C’è un luogo, nel cuore di Lodi, dove la musica incontra il teatro, la poesia dialoga con la natura e il tempo sembra rallentare sotto i portici antichi del Chiostro dell’Ospedale Vecchio. È qui che torna “Vien musica dal chiostro”, la rassegna culturale promossa dalla Pro Loco di Lodi e dall’associazione Crocevia, in collaborazione con il Comune di Lodi e l’Asst di Lodi, che da cinque anni trasforma uno degli angoli più suggestivi della città in uno spazio di emozioni, incontri e bellezza condivisa.
Da giugno a settembre 2026 il chiostro di via Bassi tornerà ad accendersi con spettacoli, concerti, laboratori, incontri e installazioni artistiche, tutti a ingresso libero, in un’edizione speciale dedicata alla “Terra”: elemento originario, grembo di memoria, radice della vita e simbolo del legame profondo tra uomo e natura.
Non sarà soltanto una rassegna culturale. Sarà un viaggio. Un percorso che attraversa miti antichi, spiritualità, musica, poesia e riflessioni contemporanee, portando il pubblico dentro storie capaci di parlare al presente.
Nata per raccontare e valorizzare la figura straordinaria di Paolo Gorini — scienziato visionario, anatomista, geologo, inventore e intellettuale dell’Ottocento — “Vien musica dal chiostro” ha saputo negli anni diventare qualcosa di più: un luogo dove arte e conoscenza si incontrano.
E proprio dalla materia e dai suoi misteri prende forma il nuovo ciclo quadriennale dedicato ai quattro elementi naturali: Terra, Acqua, Fuoco e Aria. Un percorso simbolico che parte proprio dalla Terra, elemento che custodisce radici, fragilità e futuro.
Il programma 2026 si articolerà in quattro weekend tematici tra giugno e settembre: “Terre medievali” dal 5 al 7 giugno, “Dei e uomini in ascolto” dal 19 al 21 giugno, “Il frutto della terra” dal 4 al 6 settembre e “Quale futuro?” dall’11 al 13 settembre.
I venerdì sera saranno dedicati ai grandi spettacoli teatrali e musicali. Si partirà con “Inferno di Dante”, intensa rilettura della prima Cantica con Christian Poggioni e le musiche di Adriano Sangineto. Seguirà “Baccante”, ispirato alle “Baccanti” di Euripide con Giulia Gaudenzi. A settembre spazio alla biodiversità e alla memoria agricola con “Mirabili e iocondi fruttiferi”, incontro-racconto con Isabella Dalla Ragione accompagnata dalle musiche di Sara Calvanelli e Virginia Sutera. Chiusura affidata al concerto di percussioni “Il suono della terra”, tra ritmi, culture e materiali di recupero.
Ampio spazio anche ai laboratori del sabato dedicati a bambini e famiglie: mosaici ispirati alla natura, danze popolari, biodiversità, semi antichi e persino strumenti musicali creati con materiali riciclati.
Le domeniche pomeriggio saranno invece dedicate agli incontri e alle riflessioni sul rapporto tra uomo, ambiente e spiritualità. Tra gli ospiti figurano monsignor Paolo Braida, fra Diego Taddei, Mohamed Ba, l’artista Luca Boffi e lo scrittore e poeta Tiziano Fratus.

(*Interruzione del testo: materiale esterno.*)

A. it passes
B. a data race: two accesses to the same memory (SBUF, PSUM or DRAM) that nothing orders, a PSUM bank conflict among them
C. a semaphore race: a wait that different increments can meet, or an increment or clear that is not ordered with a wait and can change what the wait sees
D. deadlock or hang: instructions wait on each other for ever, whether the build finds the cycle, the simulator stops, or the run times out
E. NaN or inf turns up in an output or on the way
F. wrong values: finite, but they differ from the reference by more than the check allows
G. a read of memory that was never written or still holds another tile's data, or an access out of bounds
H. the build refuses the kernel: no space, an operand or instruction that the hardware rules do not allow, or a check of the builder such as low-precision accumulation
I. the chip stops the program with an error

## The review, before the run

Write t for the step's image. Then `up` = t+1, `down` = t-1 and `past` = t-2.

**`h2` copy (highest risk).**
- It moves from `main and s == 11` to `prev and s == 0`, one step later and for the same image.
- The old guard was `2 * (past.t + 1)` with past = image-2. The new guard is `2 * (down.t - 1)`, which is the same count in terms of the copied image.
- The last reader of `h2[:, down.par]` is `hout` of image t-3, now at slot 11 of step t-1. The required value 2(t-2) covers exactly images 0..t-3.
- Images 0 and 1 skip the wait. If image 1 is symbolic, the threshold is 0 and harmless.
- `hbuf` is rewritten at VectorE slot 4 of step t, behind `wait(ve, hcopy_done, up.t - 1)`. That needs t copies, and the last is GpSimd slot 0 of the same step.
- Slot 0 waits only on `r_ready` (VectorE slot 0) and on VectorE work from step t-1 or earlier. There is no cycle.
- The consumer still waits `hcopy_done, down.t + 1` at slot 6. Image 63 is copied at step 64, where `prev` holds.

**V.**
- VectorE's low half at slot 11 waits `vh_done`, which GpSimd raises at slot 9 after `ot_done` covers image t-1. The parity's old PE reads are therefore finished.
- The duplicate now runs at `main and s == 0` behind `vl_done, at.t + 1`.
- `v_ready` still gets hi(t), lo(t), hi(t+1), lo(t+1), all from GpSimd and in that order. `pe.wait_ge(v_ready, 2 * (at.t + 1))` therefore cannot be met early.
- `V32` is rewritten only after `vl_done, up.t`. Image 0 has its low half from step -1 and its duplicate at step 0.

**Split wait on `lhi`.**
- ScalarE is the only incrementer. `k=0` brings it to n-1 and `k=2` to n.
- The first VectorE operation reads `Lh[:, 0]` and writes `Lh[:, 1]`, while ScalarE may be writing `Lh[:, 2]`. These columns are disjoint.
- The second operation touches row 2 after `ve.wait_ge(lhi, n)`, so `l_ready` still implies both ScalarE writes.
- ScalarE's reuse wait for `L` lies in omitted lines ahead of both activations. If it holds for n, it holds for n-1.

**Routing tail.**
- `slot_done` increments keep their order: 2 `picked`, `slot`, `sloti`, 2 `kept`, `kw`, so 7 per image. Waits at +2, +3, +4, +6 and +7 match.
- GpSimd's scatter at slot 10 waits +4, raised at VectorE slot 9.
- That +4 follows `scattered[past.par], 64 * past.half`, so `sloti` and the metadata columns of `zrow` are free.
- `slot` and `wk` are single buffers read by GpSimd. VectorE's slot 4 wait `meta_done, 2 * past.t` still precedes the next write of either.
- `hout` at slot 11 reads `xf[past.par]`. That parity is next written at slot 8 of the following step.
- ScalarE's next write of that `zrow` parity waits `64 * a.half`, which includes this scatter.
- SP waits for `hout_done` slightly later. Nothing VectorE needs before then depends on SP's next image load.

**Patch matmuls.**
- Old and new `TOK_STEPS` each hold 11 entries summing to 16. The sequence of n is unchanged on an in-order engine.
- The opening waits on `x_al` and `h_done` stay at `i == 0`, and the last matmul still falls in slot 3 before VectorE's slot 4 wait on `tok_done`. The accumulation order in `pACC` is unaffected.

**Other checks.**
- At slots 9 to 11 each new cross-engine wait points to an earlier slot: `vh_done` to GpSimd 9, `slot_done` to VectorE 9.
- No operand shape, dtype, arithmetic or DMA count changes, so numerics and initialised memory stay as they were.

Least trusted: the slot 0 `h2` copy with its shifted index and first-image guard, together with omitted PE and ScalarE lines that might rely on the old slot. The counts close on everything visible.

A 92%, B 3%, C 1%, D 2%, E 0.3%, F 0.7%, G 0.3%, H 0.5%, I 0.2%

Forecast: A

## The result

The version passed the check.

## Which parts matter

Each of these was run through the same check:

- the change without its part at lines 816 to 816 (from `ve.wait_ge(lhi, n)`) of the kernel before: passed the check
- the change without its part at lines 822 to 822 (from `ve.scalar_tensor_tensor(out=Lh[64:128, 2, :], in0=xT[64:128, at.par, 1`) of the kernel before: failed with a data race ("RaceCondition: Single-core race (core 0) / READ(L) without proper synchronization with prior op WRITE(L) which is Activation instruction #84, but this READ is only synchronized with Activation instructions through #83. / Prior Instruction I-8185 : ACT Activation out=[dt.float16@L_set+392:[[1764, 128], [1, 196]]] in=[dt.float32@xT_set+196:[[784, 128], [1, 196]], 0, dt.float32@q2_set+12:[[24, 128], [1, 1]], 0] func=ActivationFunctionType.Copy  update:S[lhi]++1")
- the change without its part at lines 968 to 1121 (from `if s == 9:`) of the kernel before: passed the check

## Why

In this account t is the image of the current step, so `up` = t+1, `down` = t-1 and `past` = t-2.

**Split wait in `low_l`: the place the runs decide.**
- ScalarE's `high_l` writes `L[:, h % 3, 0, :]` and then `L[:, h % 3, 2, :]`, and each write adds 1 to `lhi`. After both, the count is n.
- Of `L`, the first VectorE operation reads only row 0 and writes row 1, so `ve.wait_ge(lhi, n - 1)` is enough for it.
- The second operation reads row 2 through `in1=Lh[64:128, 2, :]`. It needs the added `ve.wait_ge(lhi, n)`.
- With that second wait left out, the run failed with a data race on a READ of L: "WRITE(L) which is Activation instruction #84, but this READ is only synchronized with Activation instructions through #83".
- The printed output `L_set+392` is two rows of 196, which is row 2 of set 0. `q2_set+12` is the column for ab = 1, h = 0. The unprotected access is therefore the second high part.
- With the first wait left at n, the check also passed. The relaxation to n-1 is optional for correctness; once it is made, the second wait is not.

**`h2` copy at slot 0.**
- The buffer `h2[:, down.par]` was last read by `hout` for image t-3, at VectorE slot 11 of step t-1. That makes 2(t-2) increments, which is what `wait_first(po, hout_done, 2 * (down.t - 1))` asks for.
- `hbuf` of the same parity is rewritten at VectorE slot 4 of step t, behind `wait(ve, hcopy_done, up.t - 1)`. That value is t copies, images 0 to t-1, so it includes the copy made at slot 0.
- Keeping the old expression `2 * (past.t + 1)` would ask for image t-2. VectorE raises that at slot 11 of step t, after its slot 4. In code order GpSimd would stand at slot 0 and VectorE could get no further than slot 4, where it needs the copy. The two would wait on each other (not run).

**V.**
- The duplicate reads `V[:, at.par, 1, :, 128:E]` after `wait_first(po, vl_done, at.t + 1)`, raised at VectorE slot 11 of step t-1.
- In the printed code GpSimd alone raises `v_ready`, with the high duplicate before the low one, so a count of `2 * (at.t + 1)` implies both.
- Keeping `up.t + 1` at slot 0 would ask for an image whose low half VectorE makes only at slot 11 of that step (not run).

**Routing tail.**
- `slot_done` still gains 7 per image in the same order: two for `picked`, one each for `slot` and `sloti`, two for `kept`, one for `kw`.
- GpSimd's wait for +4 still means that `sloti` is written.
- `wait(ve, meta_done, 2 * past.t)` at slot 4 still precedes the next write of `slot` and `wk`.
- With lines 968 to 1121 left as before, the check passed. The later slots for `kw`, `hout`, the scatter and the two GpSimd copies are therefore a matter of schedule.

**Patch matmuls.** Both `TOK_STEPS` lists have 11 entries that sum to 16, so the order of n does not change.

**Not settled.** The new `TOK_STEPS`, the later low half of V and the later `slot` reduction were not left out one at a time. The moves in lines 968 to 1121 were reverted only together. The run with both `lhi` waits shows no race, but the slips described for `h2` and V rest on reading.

A completare il programma anche due esposizioni artistiche: “Terra Crea” di Tonino Negri e “Caro Campo” di Luca Boffi, visitabili durante gli orari della rassegna.
“Vien musica dal chiostro” si conferma così non solo un festival culturale, ma un’esperienza immersiva che intreccia arte, natura, pensiero e memoria in uno dei luoghi più affascinanti della città.